Among the show’s other standout pieces was a sequined light blue dress inspired by Wu Rui’s photographs Handkerchief (2021) and A Piece of China (2021). The dress was presented beneath a chiffon cape printed with images from the Milan-based artist’s works. Italian artist Alessandro Teoldi’s 2019 painting of silhouetted figures served as the pattern for another sweeping red gown; and Benni Bosetto painted abstract figures directly on the sewn pattern of a cashmere ensemble.

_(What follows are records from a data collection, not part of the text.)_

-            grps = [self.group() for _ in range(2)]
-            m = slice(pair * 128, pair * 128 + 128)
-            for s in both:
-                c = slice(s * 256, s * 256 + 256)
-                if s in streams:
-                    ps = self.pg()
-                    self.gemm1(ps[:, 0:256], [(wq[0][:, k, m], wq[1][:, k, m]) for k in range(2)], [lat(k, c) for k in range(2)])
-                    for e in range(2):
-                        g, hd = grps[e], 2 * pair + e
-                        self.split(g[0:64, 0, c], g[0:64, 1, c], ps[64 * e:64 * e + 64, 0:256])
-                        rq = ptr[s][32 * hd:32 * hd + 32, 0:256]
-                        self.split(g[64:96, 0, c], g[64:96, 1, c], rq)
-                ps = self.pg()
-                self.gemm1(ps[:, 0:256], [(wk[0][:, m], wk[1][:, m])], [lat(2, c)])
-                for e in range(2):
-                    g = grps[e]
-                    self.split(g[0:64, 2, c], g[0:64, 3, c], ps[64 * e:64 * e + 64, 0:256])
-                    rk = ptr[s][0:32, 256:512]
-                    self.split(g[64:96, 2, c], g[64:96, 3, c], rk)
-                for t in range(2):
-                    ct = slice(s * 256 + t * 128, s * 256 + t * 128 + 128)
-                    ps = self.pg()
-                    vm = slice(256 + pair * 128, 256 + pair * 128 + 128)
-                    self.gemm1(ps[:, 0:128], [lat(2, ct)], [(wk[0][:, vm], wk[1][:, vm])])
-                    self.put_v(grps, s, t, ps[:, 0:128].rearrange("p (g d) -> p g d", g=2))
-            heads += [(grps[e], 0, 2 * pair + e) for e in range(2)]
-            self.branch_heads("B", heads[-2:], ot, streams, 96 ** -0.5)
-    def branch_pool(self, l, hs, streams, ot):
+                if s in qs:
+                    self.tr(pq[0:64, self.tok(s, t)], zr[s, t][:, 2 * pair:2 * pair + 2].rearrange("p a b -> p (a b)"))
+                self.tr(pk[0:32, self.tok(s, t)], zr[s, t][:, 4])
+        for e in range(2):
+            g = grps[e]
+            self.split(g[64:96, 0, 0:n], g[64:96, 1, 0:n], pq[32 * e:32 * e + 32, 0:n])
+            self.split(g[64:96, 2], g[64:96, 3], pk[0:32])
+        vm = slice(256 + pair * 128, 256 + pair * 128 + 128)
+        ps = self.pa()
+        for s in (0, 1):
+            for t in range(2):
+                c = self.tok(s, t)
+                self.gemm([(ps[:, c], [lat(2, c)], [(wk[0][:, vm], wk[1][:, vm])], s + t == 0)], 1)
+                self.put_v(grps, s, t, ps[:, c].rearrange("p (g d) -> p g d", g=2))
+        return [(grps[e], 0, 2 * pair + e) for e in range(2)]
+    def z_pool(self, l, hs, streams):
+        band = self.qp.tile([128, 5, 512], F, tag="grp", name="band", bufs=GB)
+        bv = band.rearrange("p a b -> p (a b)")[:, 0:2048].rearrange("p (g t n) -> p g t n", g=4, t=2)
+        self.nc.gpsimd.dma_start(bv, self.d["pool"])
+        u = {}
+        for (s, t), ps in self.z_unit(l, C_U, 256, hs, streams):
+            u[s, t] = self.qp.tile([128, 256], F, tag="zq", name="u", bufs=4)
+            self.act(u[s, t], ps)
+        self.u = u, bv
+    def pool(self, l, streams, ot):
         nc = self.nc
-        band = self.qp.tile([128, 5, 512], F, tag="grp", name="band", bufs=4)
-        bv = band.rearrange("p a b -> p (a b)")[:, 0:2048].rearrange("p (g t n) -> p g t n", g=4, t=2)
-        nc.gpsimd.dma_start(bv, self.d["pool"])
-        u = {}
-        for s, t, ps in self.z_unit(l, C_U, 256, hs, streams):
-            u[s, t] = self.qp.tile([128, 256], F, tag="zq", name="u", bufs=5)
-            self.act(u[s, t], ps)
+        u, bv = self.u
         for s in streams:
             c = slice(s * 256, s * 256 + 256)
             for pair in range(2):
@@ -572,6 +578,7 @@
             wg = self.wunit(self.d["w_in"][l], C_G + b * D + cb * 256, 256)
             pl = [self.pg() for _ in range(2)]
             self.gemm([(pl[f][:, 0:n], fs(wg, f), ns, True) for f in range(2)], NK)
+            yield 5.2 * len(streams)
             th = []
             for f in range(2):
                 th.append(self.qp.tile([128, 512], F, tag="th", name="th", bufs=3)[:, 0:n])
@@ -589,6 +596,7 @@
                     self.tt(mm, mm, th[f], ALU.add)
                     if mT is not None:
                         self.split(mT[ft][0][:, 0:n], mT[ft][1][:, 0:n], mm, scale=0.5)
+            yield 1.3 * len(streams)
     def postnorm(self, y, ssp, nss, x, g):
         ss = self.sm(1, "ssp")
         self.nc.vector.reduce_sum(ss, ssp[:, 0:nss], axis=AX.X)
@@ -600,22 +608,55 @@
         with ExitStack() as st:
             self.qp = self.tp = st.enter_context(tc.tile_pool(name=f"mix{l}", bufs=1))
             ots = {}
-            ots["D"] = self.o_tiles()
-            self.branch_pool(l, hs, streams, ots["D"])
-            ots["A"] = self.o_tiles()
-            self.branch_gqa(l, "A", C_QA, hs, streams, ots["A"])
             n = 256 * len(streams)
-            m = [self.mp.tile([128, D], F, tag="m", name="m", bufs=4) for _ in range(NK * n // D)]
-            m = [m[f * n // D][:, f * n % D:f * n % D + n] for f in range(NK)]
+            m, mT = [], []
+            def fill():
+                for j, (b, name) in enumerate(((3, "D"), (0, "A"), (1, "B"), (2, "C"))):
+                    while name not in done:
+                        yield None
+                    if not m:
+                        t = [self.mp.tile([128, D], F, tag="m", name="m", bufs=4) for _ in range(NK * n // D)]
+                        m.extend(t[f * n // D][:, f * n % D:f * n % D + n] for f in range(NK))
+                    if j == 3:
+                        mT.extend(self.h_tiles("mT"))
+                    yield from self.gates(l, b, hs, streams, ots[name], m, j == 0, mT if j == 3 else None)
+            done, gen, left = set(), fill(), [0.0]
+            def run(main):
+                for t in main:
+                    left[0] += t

The clothes were presented underneath the arches of the Gaggiandre, a 16th-century shipyard. Designed by Renaissance architect Jacopo Sansovino, it was once among the city’s largest production centers, when Venice was at the center of a seafaring empire. The show’s runway wrapped around the shipyard’s dock creating a hovering effect above the canal water. Adding to the unreality of the presentation, the audience was asked to wear white head-to-toe to blend into the background better.
Now, Valentino has leveraged the antique site as a place of rebirth. “It was the only place in the world in which to present such a collection,” Piccioli said in a statement, “a context where nothing can be added or subtracted.” The bare setting was crucial to the collaboration.
Venice is currently host to the Architecture Biennale, for which architects around the globe installed large-scale projects focused on designs for a post-Covid future. Nearby, there is a sprawling exhibition of video installations by Bruce Nauman at the Palazzo Grassi Punta della Dogana. Many of the city’s squares are still nearly vacant as tourist foot traffic has reached an all-time low.
Valentino is not the only label looking to art world collaborations to showcase its new wares. Saint Laurent’s creative director, Anthony Vacarello, has also tapped artists like Vanessa Beecroft and Helmut Lang for collaborative projects in recent years. In Venice on the previous night, Saint Laurent debuted a large-scale commissioned installation by multimedia artist Doug Aitken on the near-empty island of La Certosa, home only to brick ruins from the post-war era. Overlooking the Venetian lagoon, the colossal mirrored structure served as the stage for models debuting the brand’s latest menswear line.
Over the course of the pandemic, Piccioli has embraced the idea of freedom, aiming to cross boundaries of couture beyond sartorial conventions around gender, social archetypes, and functionality that typically dictate the fashion industry’s output. “Fashion is linked to the body and to movement,” the house said in a statement. “Art, however, is completely free from constraint.”